Thursday, December 09, 2010

San Francisco Fog

Picking his way through a fog so thick it is difficult to make out the shop lights, a lone tourist steps into an antique shop in the maze of San Francisco's Chinatown. Looking through objects strewn carelessly about the cluttered shop, he discovers a detailed, life-sized bronze sculpture of a rat. The sculpture is so interesting and unique that he feels compelled to pick it up and as he holds it, finds it difficult to put it back down. Though not much of a collector, he reluctantly asks the shop owner what it costs.

"Twelve dollars for the rat, sir," says the shop owner, "and a thousand dollars more for the story behind it."

"You can keep the story, old man," he replies, relieved at the bargain price, "but I'll take the rat," and happily leaves the store with the bronze rat under his arm.

As he crosses the street in front of the store, the tourist sees two gray rats scamper from a sewer drain and fall into step behind him. Clutching his bronze trophy tightly, he walks faster, but every time he passes another sewer drain, more rats pop out and follow him.

By the time he's walked two blocks, at least a hundred rats are at his heels. The fog is quickly lifting and people begin to point and shout.
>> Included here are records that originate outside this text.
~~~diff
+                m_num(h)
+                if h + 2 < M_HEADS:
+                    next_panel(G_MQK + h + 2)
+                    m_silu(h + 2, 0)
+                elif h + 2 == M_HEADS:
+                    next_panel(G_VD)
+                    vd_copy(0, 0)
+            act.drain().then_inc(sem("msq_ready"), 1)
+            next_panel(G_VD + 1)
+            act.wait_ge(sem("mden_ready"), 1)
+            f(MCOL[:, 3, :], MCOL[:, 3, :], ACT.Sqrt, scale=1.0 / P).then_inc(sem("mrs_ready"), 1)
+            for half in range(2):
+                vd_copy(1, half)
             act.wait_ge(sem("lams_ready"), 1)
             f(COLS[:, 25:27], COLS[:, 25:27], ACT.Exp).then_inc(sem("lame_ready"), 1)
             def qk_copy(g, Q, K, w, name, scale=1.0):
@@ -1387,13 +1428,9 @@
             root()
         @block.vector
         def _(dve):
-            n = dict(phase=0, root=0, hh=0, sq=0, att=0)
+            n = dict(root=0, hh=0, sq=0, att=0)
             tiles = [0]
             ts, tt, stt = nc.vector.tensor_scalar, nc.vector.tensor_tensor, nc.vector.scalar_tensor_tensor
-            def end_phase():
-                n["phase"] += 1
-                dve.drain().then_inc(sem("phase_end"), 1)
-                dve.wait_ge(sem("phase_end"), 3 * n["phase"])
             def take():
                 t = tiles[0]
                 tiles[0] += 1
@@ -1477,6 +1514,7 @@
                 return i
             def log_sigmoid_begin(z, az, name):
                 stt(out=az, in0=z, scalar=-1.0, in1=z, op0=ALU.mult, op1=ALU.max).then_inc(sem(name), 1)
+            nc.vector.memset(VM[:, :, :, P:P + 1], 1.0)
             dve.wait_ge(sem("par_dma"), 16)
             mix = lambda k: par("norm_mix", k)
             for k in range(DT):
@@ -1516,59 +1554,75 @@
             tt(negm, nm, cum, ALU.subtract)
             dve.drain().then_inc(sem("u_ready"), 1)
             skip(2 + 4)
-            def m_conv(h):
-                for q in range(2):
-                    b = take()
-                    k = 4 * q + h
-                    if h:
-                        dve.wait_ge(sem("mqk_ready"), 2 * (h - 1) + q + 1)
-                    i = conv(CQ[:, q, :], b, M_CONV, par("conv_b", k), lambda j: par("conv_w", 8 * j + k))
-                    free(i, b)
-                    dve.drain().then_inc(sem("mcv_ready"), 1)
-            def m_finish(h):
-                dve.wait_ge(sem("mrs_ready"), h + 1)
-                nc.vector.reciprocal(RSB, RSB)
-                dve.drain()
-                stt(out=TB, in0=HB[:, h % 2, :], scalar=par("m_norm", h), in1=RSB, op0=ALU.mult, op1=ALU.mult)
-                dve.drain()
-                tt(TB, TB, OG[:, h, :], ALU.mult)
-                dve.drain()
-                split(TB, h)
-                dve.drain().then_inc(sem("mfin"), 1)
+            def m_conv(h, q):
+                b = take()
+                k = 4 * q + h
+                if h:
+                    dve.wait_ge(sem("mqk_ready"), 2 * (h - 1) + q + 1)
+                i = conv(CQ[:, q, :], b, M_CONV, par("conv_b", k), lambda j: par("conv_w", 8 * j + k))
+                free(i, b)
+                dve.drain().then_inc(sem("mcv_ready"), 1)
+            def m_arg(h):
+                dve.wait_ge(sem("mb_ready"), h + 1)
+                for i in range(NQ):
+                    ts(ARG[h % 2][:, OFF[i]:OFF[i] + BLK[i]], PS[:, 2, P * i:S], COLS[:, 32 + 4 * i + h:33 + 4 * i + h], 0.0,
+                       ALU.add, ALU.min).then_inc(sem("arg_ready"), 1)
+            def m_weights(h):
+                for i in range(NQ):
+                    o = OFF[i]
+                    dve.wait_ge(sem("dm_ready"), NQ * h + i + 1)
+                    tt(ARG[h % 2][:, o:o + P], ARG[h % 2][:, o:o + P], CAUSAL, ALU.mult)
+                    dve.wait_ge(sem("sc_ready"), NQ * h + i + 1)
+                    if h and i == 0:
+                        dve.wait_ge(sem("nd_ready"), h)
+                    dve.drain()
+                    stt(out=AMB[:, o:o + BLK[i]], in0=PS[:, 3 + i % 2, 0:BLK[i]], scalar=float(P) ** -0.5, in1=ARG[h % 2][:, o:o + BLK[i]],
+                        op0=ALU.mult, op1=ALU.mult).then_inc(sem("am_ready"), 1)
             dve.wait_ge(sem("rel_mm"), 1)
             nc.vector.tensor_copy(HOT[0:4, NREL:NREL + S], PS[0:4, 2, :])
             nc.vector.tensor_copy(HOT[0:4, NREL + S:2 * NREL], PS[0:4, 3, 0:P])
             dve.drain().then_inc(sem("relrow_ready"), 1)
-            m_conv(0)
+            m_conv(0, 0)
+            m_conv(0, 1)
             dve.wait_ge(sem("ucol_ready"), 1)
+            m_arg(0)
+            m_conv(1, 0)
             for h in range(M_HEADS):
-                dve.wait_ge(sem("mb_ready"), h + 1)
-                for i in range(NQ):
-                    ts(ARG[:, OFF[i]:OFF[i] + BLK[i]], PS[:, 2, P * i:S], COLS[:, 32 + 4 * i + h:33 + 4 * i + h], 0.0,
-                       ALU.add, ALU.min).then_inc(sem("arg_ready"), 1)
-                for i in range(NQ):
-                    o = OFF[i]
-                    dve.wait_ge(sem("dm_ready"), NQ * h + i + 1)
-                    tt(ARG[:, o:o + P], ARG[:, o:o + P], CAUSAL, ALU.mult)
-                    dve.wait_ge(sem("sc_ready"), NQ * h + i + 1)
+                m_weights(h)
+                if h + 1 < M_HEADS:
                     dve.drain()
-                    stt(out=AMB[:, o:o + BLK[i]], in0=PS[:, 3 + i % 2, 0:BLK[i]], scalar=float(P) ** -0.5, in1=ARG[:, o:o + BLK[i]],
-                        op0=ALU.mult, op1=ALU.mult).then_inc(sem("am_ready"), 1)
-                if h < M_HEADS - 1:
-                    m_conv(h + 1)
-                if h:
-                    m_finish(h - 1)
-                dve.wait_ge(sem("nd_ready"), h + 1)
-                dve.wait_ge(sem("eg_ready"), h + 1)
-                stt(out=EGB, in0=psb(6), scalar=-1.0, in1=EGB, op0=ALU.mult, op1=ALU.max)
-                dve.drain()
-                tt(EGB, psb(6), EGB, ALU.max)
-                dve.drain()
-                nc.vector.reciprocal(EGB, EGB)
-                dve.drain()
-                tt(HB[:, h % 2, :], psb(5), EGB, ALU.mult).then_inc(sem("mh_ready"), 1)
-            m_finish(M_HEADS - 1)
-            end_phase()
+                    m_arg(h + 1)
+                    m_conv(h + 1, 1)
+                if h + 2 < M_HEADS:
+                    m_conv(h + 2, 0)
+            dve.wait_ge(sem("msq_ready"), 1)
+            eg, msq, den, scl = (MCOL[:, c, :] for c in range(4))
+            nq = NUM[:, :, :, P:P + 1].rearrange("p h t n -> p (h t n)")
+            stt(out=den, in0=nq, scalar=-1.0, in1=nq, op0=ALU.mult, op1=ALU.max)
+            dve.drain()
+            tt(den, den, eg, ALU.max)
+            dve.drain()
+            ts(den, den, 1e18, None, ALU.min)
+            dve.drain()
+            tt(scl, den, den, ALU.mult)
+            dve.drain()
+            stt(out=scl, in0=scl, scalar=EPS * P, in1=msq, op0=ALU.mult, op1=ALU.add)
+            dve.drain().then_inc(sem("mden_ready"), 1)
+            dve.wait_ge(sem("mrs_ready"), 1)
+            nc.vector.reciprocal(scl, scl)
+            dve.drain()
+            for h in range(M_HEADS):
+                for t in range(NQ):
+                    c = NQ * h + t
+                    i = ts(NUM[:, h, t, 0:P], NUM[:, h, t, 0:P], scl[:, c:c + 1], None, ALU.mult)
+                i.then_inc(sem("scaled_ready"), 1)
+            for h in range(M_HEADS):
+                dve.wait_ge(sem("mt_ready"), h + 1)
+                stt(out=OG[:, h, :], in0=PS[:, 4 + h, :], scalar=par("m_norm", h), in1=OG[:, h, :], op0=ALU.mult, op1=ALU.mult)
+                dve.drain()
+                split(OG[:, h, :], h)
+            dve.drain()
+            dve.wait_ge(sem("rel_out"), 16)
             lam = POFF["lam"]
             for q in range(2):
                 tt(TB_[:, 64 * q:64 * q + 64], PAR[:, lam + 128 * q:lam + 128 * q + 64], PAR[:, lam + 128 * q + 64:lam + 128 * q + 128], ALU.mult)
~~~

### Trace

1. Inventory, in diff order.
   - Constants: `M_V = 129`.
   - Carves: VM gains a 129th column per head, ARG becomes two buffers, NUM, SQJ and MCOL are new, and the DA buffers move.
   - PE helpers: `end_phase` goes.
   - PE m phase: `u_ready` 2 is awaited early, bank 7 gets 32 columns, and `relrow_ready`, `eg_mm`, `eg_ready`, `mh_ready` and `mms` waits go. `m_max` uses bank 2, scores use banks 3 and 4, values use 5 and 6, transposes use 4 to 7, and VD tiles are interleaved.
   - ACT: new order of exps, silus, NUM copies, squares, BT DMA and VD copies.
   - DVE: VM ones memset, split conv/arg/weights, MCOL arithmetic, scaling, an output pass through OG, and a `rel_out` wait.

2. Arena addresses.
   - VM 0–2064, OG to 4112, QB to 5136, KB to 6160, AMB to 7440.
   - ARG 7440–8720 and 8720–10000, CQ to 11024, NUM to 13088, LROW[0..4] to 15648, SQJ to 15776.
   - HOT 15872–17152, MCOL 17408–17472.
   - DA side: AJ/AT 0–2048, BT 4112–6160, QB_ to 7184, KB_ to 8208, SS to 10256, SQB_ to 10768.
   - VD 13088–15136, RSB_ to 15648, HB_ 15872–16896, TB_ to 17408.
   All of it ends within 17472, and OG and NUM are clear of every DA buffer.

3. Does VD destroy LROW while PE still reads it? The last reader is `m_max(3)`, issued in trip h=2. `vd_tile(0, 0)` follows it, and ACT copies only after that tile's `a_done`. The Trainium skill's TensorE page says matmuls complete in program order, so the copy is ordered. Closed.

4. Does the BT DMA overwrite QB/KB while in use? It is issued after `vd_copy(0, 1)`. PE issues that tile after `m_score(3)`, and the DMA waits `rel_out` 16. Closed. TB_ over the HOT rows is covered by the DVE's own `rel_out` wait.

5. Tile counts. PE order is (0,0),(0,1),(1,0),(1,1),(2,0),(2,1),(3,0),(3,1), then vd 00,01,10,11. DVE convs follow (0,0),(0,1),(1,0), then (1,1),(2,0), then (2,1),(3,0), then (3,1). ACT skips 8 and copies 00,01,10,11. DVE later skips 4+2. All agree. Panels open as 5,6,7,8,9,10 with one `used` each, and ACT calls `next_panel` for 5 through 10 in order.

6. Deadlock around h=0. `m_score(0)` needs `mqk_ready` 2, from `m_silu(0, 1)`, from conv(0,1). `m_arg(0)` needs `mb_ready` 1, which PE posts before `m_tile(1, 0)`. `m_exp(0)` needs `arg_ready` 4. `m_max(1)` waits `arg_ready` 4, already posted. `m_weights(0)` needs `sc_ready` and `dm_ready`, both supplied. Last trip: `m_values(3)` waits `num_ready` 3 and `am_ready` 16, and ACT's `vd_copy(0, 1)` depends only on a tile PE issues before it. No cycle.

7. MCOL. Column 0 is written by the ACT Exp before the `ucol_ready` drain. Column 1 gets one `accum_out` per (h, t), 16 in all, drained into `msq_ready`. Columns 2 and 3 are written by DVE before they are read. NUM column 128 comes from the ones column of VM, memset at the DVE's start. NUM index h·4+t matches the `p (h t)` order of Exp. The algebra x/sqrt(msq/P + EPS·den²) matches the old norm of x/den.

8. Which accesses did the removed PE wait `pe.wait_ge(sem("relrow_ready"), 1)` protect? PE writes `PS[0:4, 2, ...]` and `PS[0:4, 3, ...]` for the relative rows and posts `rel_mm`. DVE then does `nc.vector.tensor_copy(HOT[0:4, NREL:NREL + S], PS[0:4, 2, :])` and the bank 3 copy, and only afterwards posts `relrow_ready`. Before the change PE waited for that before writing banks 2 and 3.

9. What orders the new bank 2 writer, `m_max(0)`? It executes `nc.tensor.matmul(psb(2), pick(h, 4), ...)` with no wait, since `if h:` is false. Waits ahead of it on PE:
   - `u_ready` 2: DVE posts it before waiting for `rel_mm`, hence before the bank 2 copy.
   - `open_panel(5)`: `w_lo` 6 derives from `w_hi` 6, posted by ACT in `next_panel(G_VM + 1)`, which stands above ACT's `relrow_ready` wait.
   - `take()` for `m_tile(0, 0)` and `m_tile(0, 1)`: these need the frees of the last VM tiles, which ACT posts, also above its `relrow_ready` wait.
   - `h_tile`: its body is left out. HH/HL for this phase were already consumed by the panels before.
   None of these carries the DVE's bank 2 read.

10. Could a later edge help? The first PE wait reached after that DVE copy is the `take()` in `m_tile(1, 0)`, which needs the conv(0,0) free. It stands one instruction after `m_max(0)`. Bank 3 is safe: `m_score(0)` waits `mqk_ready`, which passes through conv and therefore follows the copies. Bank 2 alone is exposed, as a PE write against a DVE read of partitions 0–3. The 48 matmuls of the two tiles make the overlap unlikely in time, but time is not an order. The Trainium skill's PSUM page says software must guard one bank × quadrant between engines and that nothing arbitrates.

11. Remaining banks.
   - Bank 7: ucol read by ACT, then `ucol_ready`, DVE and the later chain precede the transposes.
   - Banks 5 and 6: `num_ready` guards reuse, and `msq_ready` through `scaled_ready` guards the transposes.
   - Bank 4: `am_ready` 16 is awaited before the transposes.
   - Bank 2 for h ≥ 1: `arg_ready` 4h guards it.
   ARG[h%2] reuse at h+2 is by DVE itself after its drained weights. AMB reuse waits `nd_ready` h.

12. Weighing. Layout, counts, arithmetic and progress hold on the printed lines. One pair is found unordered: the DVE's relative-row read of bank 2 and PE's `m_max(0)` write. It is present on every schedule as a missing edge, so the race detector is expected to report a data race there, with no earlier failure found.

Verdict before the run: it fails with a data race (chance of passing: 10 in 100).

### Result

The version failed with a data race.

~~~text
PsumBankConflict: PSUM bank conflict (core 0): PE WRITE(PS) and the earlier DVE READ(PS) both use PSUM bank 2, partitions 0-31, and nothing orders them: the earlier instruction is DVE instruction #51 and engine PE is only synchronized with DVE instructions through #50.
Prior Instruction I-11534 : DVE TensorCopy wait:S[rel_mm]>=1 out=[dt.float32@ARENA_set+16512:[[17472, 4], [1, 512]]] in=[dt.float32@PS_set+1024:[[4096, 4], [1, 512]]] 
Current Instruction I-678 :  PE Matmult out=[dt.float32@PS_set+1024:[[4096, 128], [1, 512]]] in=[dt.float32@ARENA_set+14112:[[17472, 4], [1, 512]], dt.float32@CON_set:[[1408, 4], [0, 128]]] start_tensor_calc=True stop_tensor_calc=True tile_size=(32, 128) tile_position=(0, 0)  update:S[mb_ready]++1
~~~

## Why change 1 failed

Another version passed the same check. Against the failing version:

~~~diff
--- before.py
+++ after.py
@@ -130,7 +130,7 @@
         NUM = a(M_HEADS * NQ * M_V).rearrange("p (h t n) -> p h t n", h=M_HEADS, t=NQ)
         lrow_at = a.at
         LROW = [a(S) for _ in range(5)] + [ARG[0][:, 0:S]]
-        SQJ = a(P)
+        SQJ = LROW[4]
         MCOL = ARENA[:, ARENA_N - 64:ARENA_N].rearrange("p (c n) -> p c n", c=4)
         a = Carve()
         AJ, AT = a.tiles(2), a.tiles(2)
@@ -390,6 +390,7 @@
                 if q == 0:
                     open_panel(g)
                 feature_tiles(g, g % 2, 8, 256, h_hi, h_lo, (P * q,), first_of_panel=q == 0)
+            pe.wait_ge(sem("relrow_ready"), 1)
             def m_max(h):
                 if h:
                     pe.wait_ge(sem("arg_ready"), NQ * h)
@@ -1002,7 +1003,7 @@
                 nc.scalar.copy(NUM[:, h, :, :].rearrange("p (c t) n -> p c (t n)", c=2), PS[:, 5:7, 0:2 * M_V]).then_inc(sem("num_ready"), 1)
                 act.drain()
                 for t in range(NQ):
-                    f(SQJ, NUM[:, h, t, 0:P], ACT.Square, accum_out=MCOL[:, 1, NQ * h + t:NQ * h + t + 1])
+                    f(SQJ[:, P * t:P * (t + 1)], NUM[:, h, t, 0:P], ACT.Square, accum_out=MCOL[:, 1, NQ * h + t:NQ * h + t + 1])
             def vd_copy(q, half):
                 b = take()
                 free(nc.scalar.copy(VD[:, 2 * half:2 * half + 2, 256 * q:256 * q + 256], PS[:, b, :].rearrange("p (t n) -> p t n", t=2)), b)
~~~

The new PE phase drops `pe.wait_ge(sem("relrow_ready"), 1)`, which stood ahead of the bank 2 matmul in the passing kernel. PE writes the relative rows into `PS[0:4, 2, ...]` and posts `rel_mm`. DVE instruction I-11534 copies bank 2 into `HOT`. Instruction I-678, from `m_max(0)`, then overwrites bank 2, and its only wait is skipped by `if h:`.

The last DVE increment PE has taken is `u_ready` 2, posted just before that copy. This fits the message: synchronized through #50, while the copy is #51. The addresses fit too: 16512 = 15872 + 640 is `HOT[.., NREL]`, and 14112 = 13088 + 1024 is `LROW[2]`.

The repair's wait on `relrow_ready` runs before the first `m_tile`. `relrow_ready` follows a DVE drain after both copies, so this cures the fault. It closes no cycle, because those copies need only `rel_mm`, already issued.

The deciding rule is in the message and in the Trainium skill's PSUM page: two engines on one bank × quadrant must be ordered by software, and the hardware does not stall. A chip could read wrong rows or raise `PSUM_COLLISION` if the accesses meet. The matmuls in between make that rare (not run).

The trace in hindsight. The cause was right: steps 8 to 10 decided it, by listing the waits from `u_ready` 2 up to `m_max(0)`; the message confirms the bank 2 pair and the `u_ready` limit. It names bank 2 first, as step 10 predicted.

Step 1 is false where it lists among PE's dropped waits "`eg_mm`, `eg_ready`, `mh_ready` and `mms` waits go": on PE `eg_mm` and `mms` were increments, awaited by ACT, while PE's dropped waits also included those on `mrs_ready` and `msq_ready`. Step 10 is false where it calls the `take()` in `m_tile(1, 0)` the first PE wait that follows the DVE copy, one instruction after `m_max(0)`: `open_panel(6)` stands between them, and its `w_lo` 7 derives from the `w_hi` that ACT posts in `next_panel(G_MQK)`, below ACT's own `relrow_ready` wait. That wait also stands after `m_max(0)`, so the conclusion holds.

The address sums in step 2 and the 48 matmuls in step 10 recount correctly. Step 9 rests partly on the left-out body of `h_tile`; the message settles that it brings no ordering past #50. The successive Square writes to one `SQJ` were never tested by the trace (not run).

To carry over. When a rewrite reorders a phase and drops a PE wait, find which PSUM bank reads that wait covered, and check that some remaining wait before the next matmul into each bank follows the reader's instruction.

He walks even faster, and then breaks into a trot as multitudes of rats swarm toward him from sewers, basements, vacant lots, and abandoned cars.

As in a nightmare, rats by the thousands are squealing fiercely at his heels. Nearing the waterfront at the bottom of the hill, he panics and starts to run. No matter how fast he runs, the rats keep up, squealing hideously now, not just thousands but millions; a tide of rats pouring from every part of the city and closing in behind and around him.

Running onto a pier, and trapped at the edge, the tourist makes a mighty leap up onto a light post but, grabbing hold, drops the bronze rat. It lands with a bounce on the pier and tumbles into the Bay.

Pulling his legs up and clinging desperately to the light post, he watches in amazement as the screeching tide of rats surge over the end of the pier and follow the bronze rat into the bay. They thrash about wildly, but vainly, and all swiftly, agonizingly, sink into the dark, frigid water and drown.

Shaken and humbled, the tourist somehow makes his way through the returning fog back to the antique shop.

"Ah, so you've come back for the rest of the story," says the owner.

"No," says the tourist, "I was wondering if you had a bronze Republican.